A follow-up study performed in France studied the longer term effects of the ‘train high-sleep low’ approach. Two groups of triathletes undertook the same endurance training program for 3 consecutive weeks [
62]. One group (
n = 11) followed a ‘sleep low’ strategy for manipulating carbohydrate availability (high-intensity workout with high-carbohydrate availability followed by a carbohydrate-restricted recovery plus an overnight fast; then a prolonged submaximal workout the following morning commenced with low-carbohydrate availability) in the training schedule. The control group (
n = 10) maintained regular carbohydrate intake throughout the day and undertook each training session with normal/high carbohydrate availability. The triathletes performed a simulated triathlon race at the start and end of the intervention period. The authors found a small but significant effect on performance as 10-km running performance increased after 3 weeks in the ‘sleep-low’ group but not in the control group. Interestingly, the authors also reported improvements in supramaximal cycling time to exhaustion with sleep low but not control.

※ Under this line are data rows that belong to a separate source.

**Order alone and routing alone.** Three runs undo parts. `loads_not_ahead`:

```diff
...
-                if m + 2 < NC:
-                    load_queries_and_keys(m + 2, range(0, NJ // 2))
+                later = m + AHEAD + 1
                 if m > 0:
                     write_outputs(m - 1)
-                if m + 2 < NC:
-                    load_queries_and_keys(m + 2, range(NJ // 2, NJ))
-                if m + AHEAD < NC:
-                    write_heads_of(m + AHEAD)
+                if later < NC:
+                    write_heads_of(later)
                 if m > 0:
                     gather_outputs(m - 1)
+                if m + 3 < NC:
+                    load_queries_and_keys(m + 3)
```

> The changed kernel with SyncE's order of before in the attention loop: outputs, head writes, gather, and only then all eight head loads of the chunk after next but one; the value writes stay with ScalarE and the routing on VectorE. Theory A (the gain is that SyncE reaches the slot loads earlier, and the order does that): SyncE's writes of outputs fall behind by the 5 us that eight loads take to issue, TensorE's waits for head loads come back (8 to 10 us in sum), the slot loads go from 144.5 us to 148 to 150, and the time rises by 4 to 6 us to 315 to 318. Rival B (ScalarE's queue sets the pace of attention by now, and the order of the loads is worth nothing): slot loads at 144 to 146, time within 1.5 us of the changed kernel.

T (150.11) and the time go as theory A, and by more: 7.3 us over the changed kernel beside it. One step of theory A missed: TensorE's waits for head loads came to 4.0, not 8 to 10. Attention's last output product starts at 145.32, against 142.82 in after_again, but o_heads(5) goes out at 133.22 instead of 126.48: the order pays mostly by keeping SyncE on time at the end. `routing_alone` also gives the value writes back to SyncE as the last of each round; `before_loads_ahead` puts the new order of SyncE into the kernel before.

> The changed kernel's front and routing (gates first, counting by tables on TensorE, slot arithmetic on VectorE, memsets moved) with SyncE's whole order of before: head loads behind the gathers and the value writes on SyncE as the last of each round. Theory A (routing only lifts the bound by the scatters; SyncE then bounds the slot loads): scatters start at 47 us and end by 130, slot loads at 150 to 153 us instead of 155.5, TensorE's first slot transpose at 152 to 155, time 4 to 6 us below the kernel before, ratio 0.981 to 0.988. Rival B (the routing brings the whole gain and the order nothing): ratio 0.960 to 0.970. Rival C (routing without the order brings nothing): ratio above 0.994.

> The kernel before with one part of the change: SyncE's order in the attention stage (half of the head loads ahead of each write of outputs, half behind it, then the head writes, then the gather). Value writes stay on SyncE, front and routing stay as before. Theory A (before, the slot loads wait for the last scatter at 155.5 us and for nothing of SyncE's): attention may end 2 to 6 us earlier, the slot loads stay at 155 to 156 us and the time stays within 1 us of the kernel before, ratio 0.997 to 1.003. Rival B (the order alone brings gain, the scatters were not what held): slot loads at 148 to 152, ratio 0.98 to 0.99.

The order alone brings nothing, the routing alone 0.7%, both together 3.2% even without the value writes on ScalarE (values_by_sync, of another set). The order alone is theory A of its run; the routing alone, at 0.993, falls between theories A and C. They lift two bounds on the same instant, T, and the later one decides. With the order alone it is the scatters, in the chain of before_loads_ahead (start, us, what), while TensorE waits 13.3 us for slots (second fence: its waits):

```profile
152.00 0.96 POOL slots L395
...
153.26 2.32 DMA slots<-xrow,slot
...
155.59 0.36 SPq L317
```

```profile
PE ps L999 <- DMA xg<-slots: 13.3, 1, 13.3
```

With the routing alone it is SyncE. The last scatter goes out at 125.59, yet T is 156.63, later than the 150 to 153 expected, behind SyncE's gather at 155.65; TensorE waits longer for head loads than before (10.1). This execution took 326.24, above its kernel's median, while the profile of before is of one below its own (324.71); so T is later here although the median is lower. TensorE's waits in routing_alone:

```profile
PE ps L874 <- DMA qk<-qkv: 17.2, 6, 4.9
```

These are the only two studies on the concept of ‘train high-sleep low’ and it may be too early to draw firm conclusions. However, the studies do provide promising results. From a practical point of view, it is important to be aware of other potential side effects and unknowns of this approach: what are the effects on recovery when applied frequently, the effects on immune function, and perhaps most importantly, the effects on quantity and quality of sleep?